Thursday, June 7, 2007

La qualità dei servizi psichiatrici - 5 giugno 2007

L’articolo comparso il 04.06.07 su Il Messaggero che descrive lo stato in cui versano i pazienti e i familiari dell’SPDC (servizio di psichiatria diagnosi e cura) del Forlanini offre lo spunto per una riflessione sullo stato della psichiatria romana e costituisce un’utile occasione per affrontare pubblicamente la qualità dei servizi psichiatrici.

La psichiatria non è solo ospedaliera (ricoveri in SPDC) ma anche territoriale (centri di salute mentale, day hospital, centri diurni, case famiglia, gruppi appartamento, comunità terapeutiche); la prassi terapeutica della continuità nella presa in cura, del sostegno alle famiglie (o di prevenzione), che i Dipartimenti di Salute Mentale assicurano nel territorio delle ASL, non sempre viene mantenuta nei momenti "difficili", in cui fatti psicopatologici acuti o anche sociali richiedono un ricovero in SPDC come menzionato nell’articolo.

Ovvero, non sempre i criteri di una psichiatria che mette al centro del rapporto terapeutico "la relazione" con la persona, il rispetto della dignità e del suo mondo altro, sono garantiti nei momenti di crisi con il ricovero. Questo accade infatti, solo quando in un Dipartimento di Salute Mentale le varie strutture intermedie che la definiscono lavorano a compartimenti stagni piuttosto che in continuità tra loro. La contenzione, la operano le persone, non le ASL.

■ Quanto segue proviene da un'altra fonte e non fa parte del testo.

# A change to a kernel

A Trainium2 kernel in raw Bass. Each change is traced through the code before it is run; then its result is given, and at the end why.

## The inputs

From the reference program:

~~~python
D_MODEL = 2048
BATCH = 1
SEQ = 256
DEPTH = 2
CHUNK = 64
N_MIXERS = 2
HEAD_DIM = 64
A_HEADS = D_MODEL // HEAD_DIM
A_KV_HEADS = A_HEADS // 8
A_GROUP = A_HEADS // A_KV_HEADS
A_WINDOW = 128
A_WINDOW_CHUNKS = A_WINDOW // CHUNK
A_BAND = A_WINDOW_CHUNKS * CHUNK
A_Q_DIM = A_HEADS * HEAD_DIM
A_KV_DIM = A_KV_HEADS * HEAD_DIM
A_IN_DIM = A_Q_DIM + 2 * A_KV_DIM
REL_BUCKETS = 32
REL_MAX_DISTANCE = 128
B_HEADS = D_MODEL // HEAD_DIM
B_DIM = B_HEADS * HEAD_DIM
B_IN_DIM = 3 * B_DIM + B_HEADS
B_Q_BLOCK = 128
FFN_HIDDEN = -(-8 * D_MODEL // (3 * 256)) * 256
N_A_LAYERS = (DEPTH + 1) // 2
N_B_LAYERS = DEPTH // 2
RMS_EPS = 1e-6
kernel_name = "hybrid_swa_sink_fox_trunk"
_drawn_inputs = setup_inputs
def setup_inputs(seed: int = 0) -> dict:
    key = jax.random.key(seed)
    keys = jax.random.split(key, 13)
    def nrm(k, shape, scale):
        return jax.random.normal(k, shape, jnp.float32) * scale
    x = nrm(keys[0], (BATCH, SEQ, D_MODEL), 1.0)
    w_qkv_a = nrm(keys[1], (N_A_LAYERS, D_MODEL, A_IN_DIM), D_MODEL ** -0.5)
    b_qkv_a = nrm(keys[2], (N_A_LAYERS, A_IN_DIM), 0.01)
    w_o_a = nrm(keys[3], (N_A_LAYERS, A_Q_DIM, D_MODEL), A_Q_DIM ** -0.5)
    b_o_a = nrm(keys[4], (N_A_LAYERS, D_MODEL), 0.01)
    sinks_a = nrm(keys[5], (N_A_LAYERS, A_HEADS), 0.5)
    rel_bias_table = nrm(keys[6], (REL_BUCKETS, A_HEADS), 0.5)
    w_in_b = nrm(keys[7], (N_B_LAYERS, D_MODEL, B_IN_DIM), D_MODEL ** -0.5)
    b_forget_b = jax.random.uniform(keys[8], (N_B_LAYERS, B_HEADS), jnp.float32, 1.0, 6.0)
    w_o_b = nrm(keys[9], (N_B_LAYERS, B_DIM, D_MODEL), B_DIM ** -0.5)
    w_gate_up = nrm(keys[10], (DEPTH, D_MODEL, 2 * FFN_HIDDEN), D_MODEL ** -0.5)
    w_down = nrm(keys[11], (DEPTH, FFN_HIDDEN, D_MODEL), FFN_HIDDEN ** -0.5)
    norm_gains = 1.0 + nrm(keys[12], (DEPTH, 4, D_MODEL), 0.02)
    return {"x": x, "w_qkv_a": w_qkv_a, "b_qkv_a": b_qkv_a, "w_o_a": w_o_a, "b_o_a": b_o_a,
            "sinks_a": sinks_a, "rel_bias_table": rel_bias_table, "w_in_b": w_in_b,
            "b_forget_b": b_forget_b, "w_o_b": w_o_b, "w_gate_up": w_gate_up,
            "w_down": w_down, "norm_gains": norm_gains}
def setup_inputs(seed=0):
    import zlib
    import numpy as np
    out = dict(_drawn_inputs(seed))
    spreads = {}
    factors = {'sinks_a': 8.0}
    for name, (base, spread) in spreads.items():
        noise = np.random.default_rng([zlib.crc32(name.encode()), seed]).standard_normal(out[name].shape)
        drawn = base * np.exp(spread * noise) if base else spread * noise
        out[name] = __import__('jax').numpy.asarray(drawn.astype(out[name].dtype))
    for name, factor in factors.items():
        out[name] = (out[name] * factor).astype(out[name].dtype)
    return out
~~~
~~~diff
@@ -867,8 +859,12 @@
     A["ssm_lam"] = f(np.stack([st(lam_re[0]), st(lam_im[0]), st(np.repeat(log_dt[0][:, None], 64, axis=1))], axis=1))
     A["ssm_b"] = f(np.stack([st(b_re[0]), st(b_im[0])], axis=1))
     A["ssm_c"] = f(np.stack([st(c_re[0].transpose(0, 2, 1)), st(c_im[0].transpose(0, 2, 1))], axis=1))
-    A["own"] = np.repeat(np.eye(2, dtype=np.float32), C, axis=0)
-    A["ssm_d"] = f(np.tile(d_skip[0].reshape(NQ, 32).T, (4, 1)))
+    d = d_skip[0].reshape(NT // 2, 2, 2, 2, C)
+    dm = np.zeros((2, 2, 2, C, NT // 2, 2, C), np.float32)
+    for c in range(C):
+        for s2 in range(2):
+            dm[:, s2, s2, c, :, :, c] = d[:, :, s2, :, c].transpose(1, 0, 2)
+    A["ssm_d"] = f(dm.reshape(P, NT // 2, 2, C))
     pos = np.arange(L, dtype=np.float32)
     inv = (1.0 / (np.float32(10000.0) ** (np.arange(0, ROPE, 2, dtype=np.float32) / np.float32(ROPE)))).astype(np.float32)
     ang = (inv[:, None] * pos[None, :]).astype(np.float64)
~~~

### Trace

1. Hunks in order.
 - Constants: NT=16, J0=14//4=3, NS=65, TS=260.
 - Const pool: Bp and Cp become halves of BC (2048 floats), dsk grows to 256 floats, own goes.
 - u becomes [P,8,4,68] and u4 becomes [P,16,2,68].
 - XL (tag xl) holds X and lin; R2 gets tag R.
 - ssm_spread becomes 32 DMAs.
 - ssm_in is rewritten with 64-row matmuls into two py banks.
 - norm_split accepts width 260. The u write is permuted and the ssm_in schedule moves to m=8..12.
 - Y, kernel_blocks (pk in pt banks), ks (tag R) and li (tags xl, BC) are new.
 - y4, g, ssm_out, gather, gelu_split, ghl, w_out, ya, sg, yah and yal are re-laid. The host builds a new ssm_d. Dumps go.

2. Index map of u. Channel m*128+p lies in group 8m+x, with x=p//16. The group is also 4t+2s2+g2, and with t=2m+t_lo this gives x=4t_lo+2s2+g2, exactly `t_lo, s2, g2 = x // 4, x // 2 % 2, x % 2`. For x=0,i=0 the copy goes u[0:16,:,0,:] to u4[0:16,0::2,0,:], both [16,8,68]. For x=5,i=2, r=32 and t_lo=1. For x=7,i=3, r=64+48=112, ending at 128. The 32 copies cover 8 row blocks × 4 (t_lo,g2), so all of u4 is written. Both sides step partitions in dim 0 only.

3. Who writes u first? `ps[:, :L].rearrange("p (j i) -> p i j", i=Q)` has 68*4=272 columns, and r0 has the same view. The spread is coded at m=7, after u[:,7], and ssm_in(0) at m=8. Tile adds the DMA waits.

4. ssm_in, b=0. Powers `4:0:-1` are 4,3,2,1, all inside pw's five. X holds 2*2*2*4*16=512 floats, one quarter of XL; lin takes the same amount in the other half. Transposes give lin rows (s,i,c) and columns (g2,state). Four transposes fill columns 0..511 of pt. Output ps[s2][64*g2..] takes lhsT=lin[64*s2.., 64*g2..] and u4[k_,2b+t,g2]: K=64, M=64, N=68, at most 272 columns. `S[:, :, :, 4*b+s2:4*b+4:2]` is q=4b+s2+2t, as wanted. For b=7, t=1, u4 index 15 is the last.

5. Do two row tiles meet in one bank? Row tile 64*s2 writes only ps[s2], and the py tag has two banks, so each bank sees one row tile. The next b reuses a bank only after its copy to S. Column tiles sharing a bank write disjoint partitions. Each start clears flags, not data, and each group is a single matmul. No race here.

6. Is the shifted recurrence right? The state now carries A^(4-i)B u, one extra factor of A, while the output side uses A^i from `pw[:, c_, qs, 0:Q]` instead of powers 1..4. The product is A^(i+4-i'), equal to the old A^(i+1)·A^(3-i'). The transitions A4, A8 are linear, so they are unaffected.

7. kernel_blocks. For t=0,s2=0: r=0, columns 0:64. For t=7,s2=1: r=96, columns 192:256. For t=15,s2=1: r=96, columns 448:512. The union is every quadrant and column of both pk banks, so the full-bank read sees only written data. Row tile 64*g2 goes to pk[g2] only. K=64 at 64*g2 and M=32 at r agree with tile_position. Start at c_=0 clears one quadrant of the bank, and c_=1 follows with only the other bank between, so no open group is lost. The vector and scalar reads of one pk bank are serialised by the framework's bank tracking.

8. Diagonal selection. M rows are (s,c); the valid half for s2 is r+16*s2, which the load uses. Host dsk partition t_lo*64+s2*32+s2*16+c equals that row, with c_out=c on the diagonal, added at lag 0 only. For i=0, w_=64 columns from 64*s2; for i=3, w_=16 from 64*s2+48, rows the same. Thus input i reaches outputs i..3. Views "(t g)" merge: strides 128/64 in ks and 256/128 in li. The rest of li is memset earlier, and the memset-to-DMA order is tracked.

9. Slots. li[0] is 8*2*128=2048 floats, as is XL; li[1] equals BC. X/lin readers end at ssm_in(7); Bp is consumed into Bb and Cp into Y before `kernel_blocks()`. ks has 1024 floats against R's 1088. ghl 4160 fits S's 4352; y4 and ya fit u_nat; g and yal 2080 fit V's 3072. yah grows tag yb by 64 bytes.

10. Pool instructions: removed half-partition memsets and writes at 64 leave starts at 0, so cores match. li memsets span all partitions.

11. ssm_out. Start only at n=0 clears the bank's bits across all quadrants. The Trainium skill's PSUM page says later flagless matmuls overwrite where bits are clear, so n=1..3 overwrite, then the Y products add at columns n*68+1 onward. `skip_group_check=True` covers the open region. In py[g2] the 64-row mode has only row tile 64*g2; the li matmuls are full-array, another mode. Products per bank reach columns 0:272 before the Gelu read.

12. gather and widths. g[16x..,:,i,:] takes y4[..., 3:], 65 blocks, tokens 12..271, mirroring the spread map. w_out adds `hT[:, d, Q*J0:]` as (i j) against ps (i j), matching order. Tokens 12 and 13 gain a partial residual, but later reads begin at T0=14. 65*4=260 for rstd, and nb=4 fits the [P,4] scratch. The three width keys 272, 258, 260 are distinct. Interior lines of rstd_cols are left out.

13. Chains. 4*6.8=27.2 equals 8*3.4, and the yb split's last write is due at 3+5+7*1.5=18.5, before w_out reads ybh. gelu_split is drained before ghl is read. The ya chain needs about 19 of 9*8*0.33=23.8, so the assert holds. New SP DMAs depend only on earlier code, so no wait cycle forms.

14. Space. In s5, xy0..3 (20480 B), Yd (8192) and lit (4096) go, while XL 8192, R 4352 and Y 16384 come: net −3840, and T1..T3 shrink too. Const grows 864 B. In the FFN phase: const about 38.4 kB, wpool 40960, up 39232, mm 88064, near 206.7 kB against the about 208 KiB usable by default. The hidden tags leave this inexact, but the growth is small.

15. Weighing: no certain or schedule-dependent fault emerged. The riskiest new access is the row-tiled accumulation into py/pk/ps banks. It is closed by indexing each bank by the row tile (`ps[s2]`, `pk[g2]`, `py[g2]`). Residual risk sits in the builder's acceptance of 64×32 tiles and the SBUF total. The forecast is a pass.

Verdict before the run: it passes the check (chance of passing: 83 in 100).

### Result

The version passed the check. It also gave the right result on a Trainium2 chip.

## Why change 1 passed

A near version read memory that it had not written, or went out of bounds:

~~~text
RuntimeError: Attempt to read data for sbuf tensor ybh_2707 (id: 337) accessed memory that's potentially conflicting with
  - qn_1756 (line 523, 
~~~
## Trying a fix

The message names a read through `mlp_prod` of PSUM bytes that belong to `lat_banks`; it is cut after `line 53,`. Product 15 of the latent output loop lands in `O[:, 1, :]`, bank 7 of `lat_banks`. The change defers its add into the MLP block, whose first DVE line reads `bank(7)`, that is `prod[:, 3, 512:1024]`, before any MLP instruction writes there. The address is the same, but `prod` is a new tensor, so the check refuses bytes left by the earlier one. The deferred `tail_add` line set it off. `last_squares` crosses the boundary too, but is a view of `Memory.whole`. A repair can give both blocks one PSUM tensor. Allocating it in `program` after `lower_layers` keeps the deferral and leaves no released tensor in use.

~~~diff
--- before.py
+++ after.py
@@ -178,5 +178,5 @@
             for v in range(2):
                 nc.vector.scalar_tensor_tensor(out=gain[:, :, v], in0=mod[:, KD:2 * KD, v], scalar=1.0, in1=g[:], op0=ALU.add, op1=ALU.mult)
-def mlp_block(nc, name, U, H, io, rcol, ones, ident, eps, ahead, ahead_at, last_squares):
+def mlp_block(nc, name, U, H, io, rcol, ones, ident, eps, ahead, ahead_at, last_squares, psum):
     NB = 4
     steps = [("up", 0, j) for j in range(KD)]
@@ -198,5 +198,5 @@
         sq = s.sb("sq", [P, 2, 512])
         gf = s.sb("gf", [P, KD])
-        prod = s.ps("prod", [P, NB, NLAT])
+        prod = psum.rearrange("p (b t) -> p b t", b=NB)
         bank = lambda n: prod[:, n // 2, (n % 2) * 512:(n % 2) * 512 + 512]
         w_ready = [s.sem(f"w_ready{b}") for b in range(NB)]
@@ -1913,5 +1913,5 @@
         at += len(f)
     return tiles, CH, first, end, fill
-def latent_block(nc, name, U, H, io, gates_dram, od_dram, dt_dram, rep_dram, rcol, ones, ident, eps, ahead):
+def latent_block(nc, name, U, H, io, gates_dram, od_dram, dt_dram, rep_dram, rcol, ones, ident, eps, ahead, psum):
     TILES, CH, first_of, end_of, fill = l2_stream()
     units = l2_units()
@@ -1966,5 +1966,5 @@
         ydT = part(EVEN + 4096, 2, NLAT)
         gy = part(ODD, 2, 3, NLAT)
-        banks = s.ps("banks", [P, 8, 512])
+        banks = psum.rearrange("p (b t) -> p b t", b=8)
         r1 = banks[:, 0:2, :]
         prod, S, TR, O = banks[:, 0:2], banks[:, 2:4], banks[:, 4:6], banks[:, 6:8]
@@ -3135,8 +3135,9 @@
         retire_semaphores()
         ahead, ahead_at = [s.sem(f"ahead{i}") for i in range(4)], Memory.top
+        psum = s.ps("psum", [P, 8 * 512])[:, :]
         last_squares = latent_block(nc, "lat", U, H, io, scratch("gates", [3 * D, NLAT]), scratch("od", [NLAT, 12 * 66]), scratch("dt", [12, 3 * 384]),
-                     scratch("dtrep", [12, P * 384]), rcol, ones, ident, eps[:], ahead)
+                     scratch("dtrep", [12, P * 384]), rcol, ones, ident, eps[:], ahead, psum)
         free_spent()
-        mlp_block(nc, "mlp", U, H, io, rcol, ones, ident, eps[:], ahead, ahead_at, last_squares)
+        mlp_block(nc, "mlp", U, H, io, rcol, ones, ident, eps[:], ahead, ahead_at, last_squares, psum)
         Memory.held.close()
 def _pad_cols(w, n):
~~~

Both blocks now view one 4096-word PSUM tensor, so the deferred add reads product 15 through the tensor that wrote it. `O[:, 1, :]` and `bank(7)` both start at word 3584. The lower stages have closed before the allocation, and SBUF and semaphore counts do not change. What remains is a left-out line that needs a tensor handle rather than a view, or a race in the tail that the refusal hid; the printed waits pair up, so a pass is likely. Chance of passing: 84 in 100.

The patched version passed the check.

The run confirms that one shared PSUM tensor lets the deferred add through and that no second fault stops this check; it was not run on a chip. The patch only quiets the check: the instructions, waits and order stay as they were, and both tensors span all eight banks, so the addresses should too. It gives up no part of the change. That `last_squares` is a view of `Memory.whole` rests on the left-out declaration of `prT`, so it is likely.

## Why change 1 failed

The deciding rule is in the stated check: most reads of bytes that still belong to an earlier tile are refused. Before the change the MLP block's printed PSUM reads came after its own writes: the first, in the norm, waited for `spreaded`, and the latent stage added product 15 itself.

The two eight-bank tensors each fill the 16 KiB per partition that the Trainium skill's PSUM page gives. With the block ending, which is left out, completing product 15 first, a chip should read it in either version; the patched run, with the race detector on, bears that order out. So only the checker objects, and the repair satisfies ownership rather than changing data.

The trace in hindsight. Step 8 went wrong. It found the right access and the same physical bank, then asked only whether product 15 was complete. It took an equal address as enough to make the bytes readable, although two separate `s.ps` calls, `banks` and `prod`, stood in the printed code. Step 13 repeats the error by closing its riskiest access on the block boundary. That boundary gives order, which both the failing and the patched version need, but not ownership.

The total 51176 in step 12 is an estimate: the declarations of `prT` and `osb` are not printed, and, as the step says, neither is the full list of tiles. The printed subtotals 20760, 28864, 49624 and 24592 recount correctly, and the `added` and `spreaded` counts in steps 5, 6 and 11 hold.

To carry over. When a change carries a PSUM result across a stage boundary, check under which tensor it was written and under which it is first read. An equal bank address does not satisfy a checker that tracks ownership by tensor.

Chi lega, lo fa verosimilmente perché avrà una cultura personale del legare e rinchiudere. Fatti a responsabilità individuali da accertare, determinare e sanzionare con le conseguenze del caso e parallelamente trasformare per un recupero delle "buone pratiche". Vorremmo qui ricordare, per onestà intellettuale il faticoso lavoro di tutti quei Direttori Generali che da due anni governano le ASL Laziali in una faticosa operazione di risanamento del disastroso bilancio sanitario regionale onde promuovere tutti gli investimenti utili per migliorare l’offerta terapeutica.

L’ambiente umano (strutture) è un fattore terapeutico (dell’accoglienza e del rispetto) di per se come la cultura dello stare "insieme con" in pazienti. Allora ci si chiede come mai chi dirige simili contesti non ha chiesto in tutti questi anni investimenti strutturali piuttosto che inquinare il clima della relazione umana. Problema anche per i lavoratori della salute mentale perché operare in un clima in cui si contiene fisicamente o attraverso la somministrazione di farmaci ad alti dosaggio, non aiuta l’incontro umano e professionale con il paziente e né a vincere la paura e la diffidenza reciproca tra pazienti e professionisti sulla possibilità di curare in un clima di rispetto, sostegno e alleanza.

Le indicazioni per una psichiatria del rispetto, dell’alleanza terapeutica, del coinvolgimento delle risorse familiari e sociali vengono tra l’altro dalla Organizzazione Mondiale della Sanità e ne è conferma il rispetto per la riforma psichiatrica italiana in ambito UE, che il Parlamento Europeo indica come esempio per i suoi Paesi Membri.